3. A data transmission system, in which the data to be conveyed is transmitted in digital form in multi-bit blocks each of which includes data bits and checking bits derived as a result of processing operations on the data bits, in which each block of data to be conveyed is transmitted four times, in which on reception each block is checked to ascer tain the number of errors in that block and for each block which is thus received four times the block with the highest number of errors is discarded, in which if two or more blocks have the same number of errors and that number is the highest number of such errors only one of those blocks is discarded, in which the other three versions of the same block are subjected on a bit-by-bit basis to a majority decision vote, to produce a usable version of the original block, in which the usable version thus obtained is further checked for errors not eliminated by the pre ceding operations, in which if the result of said further check indicates that no errors are present, then the block is accepted as valid, and in which if the further check indicates that the block still contains errors that block is rejected as invalid and a repeat request signal is sent to the originating data terminal, the reception of the repeat request signal at the originating terminal causing the rejected block to be repeated, which repeated block is checked again on reception thereof at the receiving data terminal.

4. A data transmission system as claimed in claim 2 or 3 in which each block to be conveyed also includes address data indicative of the intended destination of the block to which it relates and control data appropriate to the function of the block to which it relates, and in which the group of bits which conveys the address data and the control data are each provided with their own parity.

5. A data transmission system as claimed in claim 4, and in which the block functions specifiable by said control data include loop delay measurement.

6. A data transmisssion system as claimed in claim 5, and in which for loop delay measurement repeated transmission of a block is effected from one terminal to another, with the address data bits used as a counter to count the number of blocks sent before a first of those blocks is returned to said one terminal.
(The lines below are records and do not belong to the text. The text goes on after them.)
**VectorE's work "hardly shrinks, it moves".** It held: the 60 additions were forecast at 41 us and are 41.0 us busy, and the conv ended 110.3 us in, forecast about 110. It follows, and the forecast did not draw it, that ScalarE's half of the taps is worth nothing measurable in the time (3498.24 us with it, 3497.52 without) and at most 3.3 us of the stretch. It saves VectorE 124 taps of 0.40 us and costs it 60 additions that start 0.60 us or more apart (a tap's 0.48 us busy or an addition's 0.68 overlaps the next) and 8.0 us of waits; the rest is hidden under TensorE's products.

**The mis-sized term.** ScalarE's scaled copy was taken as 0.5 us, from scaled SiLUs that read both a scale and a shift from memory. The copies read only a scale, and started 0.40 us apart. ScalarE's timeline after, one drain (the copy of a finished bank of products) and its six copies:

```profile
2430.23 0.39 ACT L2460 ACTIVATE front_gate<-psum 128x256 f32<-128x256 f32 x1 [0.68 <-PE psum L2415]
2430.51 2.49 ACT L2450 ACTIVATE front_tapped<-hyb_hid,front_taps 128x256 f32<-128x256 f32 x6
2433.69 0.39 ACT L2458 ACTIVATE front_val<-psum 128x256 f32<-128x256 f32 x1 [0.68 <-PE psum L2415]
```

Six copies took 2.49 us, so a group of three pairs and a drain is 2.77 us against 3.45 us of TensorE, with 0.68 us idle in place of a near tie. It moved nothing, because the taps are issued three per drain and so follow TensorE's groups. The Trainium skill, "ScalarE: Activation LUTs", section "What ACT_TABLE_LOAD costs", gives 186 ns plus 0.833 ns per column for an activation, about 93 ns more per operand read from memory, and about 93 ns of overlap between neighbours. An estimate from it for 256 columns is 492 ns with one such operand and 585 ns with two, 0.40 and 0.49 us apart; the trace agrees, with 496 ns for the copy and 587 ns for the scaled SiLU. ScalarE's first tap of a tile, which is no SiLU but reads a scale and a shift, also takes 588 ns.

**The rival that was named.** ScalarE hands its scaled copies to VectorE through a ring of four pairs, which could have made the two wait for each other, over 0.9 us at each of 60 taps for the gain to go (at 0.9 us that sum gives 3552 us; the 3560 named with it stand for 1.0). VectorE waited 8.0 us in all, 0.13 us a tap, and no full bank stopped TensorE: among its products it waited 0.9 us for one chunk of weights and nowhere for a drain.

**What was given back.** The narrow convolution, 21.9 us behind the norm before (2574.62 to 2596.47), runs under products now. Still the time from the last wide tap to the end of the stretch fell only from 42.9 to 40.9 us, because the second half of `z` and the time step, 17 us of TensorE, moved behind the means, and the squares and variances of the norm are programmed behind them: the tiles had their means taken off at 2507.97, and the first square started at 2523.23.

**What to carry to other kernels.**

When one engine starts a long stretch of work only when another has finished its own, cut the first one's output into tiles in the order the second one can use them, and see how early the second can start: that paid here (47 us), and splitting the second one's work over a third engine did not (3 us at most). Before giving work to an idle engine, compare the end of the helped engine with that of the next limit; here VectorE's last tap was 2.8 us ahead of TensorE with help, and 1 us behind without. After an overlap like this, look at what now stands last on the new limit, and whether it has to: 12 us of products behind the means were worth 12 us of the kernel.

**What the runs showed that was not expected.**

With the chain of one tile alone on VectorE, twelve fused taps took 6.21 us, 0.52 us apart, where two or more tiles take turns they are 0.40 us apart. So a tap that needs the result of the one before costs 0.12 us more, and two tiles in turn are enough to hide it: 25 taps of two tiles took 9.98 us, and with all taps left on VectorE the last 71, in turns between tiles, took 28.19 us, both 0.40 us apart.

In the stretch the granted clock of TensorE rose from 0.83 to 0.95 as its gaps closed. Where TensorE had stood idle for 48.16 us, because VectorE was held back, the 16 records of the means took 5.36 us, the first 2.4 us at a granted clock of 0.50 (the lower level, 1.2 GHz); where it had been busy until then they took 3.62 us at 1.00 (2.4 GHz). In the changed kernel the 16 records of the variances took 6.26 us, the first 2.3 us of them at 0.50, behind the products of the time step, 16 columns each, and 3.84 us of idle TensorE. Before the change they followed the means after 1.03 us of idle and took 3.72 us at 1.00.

7. A data transmission system as claimed in claim 6, and in which when loop delay measurement is effected said measurement is effected twice, once from each end of the link.

8. A data transmission system as claimed in claims 2, 3, 4, 5, 6 or 7, and in which the repeat request signal is conveyed by a set of bits which is distributed at intervals throughout the data block, and in which if said further checks indicated that no error was present the bits usable to convey repeat request signals are used to convey an acknowledge signal.

9. A data transmission system as claimed in any one of the proceding claims, in which the parity bits are derived by temporarily storing the data bits in a two-dimensional coordinate array whereafter for each row and for each column there is derived a single parity bit.

10. A data transmission system as claimed in claim 9 and in which said parity bits are distributed throughout the block.

11. A data transmitting terminal for use in a system as claimed in any one of claims 1 to 10.

12. A data receiving terminal for use in a system as claimed in any one of claims 1 to 10.

1 3. A data transmission system, as described with reference to the accompanying drawings.